Inland
Staatsanwälte und Richter gegen "übertriebenen" Rechtsschutz
'Verlust an Rechtsstaatlichkeit durch Vorverfahrensreform'
Wien - Staatsanwälte und Richter lehnen die
Regierungsvorlage für die Vorverfahrensreform nach wie vor ab: Sie
brächte "einen Verlust an Rechtsstaatlichkeit und nicht, wie
Böhmdorfer immer meint, einen Zugewinn", hält die Präsidentin der
Richtervereinigung, Barbara Helige, dem Justizminister entgegen.
Staatsanwälte-Präsidentin Brigitte Bierlein kritisiert, dass der
Rechtsschutz "extrem übertrieben" werde. Dies werde Verfahren sehr
viel länger und teurer machen, was "nicht zur Senkung der
Kriminalitätsrate beiträgt". Bierlein und Helige bekräftigten die Forderung,
das Weisungsrecht vom Justizminister an ein unabhängiges Organ zu
übertragen. Österreich liege hier europaweit im Schlussbereich. Wenn
man die Weisung des Ministers belasse, "dann muss auch der Richter
zumindest in heiklen Fällen und bei Ermittlungen gegen die Polizei
Ermittlungsorgan bleiben", so Bierlein.
Machterweiterung
"Das Weisungsrecht wurde immer schon abgelehnt. Jetzt auch noch
die Möglichkeiten der Verwaltung auszudehnen - wie im Entwurf
vorgesehen - halten wir für sträflich", sagte Helige. Mit der Reform
werde "die unabhängige Gerichtsbarkeit zurückgedrängt und die Macht
der Sicherheitsbehörden, aber auch des Justizministers ausgedehnt".

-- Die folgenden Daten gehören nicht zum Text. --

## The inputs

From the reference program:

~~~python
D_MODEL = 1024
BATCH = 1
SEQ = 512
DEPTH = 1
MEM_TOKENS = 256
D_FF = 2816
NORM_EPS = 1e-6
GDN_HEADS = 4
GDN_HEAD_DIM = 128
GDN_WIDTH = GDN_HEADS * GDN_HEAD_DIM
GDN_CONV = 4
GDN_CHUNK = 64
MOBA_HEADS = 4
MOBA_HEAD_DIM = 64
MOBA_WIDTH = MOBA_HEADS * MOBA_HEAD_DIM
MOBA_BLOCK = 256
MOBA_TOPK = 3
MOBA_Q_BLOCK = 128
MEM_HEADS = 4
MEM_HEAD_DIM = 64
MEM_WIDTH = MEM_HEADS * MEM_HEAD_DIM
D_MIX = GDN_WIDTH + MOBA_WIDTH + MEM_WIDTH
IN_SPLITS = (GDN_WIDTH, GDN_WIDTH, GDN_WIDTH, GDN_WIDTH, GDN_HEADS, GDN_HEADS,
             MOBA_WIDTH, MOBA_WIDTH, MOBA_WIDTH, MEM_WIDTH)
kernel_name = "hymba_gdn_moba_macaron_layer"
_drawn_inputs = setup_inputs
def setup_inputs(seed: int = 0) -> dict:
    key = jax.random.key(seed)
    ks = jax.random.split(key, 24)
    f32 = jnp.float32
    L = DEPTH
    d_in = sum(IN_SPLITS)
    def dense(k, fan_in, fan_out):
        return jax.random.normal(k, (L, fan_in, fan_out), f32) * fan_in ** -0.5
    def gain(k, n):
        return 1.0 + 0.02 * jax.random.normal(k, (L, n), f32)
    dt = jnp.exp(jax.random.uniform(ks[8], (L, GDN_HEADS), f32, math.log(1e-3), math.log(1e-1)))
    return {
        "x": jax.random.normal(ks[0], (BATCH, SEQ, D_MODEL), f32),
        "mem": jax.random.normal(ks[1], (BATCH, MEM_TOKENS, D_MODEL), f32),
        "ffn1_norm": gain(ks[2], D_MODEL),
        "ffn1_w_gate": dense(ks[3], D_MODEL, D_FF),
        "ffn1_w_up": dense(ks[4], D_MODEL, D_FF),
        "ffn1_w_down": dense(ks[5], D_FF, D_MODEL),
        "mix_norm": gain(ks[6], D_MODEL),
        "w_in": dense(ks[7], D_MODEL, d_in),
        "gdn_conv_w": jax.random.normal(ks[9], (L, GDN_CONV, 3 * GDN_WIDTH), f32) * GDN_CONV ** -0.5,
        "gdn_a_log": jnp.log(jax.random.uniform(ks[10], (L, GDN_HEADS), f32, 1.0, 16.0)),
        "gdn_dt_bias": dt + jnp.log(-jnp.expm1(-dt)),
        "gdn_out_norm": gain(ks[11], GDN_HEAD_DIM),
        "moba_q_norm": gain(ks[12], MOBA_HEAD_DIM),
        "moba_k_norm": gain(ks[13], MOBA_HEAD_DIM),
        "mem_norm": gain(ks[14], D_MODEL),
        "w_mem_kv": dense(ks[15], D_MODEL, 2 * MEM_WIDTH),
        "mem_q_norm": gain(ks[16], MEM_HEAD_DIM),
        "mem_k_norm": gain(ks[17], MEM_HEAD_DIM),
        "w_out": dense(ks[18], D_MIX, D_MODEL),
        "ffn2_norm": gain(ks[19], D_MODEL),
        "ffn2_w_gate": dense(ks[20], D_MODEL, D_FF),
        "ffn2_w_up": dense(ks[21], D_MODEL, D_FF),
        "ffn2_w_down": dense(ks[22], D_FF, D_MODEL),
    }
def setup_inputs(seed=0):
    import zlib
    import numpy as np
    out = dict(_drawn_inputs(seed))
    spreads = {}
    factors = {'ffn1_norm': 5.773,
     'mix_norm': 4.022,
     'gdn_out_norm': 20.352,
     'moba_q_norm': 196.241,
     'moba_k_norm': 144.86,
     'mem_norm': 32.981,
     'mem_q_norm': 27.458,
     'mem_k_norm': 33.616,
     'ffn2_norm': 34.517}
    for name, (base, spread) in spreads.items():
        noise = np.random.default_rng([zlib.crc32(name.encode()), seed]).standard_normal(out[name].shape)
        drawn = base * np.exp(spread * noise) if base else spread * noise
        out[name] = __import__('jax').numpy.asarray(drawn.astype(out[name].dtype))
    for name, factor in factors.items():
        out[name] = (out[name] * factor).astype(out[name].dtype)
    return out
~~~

Die Staatsanwälte seien natürlich - wie die Richter auch - für die
Verrechtlichung der Polizei und den Ausbau der Opfer- und
Beschuldigtenrechte. "Aber dafür muss man nicht das ganze
Vorverfahren auf den Kopf stellen", meint Bierlein zur geplanten neue
Rollenverteilung der Leitung des Ermittlungsverfahrens durch die StA,
der praktischen Ermittlung durch die Polizei und der Zurückdrängung
des Richters auf Rechtsschutzaufgaben.
Bürokratismus
Es sei "auch eine Rechtsstaatsfrage, ob Kriminalität noch
handelbar bleibt". Bierlein: "Mehr Rechtsschutz ist gut und schön,
aber mit Augenmaß. Wenn man es übertreibt, werden die
Verfolgungsorgane nicht mehr Straftaten effizient aufklären und damit
bekämpfen können, sondern nur mehr Verbrechen verwalten." Straftäter,
die sich "gewiefte" Anwälte leisten können, "werden eher
durchschlüpfen können und keine Sanktionen erfahren", kritisiert
Bierlein einen "überschießenden Rechtsschutz" im Entwurf: "Jeder
Betroffene kann gegen alles und jedes einen Rechtszug bis zum
Oberlandesgericht machen. Das gibt es auf der ganzen Welt nicht, dass
von jedem dem Staatsanwalt angeschafft werden kann, welche Zeugen er
vernimmt oder welche Fragen er stellt."
Es stelle sich die Frage, wie sich ein wesentlich teureres - die
Staatsanwälte halten eine Verdoppelung ihres Personalstandes auf rund
400 für nötig - und wesentlich längeres Verfahren mit den von der
Regierung immer wieder genannten Zielen der Effizienzsteigerung,
Verwaltungsverschlankung oder Beschleunigung vertrage. "Der
Bürokratismus steigt mit dieser Reform in unnotwendigem Ausmaß."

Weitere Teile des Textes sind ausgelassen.